(Excerpts from a dataset)
*** Begin section ***

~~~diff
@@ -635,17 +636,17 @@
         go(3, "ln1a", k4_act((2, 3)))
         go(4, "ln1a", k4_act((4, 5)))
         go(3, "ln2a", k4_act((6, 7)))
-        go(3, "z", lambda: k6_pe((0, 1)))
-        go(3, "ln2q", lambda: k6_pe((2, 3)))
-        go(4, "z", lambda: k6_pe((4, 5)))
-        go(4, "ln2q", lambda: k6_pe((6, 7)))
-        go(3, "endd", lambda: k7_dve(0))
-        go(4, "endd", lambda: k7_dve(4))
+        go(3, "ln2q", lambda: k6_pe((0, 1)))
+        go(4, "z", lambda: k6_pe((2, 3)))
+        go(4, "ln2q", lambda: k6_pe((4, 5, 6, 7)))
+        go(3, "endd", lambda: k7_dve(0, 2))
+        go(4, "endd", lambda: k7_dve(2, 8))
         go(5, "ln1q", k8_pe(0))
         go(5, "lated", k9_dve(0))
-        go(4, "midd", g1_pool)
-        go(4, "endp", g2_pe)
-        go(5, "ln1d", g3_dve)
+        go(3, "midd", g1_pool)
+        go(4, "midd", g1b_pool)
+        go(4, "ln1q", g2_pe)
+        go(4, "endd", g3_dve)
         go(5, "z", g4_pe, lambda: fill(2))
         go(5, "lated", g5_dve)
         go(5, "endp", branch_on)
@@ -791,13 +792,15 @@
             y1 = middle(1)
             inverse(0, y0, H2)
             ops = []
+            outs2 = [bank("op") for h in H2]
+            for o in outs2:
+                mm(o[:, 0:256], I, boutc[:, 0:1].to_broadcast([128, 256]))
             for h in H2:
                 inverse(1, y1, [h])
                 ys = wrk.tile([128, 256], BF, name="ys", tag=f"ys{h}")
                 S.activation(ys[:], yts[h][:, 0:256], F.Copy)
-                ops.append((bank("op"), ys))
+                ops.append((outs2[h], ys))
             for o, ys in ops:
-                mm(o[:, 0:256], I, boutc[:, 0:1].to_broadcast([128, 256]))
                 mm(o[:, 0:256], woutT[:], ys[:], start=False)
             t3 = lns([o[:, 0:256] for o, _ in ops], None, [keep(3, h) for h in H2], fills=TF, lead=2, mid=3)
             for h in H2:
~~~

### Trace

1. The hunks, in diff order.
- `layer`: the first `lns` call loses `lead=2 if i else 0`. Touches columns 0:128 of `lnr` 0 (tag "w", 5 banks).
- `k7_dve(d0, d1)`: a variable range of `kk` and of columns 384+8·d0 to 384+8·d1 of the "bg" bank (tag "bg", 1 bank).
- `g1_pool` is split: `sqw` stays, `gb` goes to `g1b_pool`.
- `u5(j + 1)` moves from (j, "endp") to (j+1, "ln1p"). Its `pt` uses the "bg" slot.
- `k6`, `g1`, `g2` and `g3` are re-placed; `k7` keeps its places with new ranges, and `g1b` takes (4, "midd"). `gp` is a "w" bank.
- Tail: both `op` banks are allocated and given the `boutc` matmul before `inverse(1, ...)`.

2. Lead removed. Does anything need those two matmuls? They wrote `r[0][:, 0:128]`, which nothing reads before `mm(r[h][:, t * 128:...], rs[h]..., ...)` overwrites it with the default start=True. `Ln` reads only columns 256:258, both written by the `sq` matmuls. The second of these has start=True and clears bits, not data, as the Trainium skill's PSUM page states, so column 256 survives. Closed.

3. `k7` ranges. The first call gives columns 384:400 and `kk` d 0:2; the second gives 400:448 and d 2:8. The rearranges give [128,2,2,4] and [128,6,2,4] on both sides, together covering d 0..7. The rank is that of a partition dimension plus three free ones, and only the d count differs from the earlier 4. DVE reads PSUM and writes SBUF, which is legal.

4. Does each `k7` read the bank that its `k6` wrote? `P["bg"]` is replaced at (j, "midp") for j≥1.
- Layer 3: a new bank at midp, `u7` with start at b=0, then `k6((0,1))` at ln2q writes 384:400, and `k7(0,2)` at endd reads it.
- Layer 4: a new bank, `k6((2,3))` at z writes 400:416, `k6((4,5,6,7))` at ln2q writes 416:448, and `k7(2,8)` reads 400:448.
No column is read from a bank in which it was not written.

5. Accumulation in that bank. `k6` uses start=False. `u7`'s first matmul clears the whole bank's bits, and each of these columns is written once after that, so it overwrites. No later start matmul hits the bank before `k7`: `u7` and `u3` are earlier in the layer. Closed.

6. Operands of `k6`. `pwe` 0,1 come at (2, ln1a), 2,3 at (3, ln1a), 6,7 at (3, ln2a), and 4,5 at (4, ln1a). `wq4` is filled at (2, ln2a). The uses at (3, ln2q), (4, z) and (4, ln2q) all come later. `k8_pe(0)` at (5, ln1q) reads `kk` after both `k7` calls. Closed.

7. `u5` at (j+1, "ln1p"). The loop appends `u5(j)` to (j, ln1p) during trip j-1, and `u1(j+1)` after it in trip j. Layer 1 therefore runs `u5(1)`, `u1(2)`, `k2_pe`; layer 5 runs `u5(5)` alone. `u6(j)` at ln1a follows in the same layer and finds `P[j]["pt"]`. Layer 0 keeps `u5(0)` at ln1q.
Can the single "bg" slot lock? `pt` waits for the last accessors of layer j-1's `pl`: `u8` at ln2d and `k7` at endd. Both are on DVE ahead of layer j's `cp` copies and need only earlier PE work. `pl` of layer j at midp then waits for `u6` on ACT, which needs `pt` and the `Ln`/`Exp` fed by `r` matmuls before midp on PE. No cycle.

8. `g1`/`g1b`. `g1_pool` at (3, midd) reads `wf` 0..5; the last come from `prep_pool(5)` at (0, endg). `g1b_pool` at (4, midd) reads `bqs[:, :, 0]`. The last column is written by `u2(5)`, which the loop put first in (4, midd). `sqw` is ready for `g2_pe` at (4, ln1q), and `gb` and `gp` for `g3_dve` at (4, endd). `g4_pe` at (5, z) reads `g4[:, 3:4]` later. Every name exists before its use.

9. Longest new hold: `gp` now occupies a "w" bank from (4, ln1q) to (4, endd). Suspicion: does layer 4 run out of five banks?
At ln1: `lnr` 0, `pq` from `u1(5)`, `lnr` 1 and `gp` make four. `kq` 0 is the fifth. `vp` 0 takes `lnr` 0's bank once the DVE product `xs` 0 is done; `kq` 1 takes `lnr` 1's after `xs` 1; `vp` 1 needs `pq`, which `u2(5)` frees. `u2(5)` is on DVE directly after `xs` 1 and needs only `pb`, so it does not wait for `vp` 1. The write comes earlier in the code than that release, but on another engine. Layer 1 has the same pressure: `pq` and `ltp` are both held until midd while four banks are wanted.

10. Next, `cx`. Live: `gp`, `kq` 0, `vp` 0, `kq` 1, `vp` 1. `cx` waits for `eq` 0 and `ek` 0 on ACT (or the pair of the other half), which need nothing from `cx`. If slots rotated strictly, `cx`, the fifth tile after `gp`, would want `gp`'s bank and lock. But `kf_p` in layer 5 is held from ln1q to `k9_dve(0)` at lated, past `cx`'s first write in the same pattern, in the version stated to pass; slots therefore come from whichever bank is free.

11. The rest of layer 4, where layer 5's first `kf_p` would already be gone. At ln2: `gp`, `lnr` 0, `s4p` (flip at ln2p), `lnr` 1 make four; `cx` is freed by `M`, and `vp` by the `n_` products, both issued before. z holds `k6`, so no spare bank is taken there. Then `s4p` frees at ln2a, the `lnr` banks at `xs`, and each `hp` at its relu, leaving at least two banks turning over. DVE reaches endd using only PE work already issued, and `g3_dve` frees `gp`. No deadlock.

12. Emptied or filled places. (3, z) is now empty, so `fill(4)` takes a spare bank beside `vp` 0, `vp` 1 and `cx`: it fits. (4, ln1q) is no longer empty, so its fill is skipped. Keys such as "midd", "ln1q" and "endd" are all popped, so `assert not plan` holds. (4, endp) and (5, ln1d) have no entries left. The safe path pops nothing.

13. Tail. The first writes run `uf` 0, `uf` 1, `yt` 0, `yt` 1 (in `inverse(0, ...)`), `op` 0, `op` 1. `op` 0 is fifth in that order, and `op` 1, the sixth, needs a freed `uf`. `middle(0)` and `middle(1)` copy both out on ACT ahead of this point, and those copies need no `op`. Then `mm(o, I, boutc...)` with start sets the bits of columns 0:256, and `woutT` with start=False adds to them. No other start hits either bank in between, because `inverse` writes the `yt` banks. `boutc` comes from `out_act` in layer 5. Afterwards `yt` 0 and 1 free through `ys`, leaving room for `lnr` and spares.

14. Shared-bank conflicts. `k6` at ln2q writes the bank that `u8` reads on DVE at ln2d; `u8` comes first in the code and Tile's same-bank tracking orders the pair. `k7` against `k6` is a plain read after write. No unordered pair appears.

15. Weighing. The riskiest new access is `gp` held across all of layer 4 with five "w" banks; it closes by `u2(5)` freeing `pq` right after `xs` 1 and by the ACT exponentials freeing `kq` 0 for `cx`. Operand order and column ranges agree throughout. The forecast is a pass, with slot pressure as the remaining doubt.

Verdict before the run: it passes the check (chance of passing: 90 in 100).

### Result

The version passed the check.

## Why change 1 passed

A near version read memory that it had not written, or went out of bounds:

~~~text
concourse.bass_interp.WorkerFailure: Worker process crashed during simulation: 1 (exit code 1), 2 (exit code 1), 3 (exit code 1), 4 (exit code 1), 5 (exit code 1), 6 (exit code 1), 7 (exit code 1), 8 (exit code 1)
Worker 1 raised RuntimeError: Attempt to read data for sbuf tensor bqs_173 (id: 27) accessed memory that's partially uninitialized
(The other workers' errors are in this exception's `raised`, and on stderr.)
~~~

*** End section ***

Scan the lines above for "The loop appends" and for "Can the single". Repeat exactly the line holding each of them and every line in between.

7. `u5` at (j+1, "ln1p"). The loop appends `u5(j)` to (j, ln1p) during trip j-1, and `u1(j+1)` after it in trip j. Layer 1 therefore runs `u5(1)`, `u1(2)`, `k2_pe`; layer 5 runs `u5(5)` alone. `u6(j)` at ln1a follows in the same layer and finds `P[j]["pt"]`. Layer 0 keeps `u5(0)` at ln1q.
Can the single "bg" slot lock? `pt` waits for the last accessors of layer j-1's `pl`: `u8` at ln2d and `k7` at endd. Both are on DVE ahead of layer j's `cp` copies and need only earlier PE work. `pl` of layer j at midp then waits for `u6` on ACT, which needs `pt` and the `Ln`/`Exp` fed by `r` matmuls before midp on PE. No cycle.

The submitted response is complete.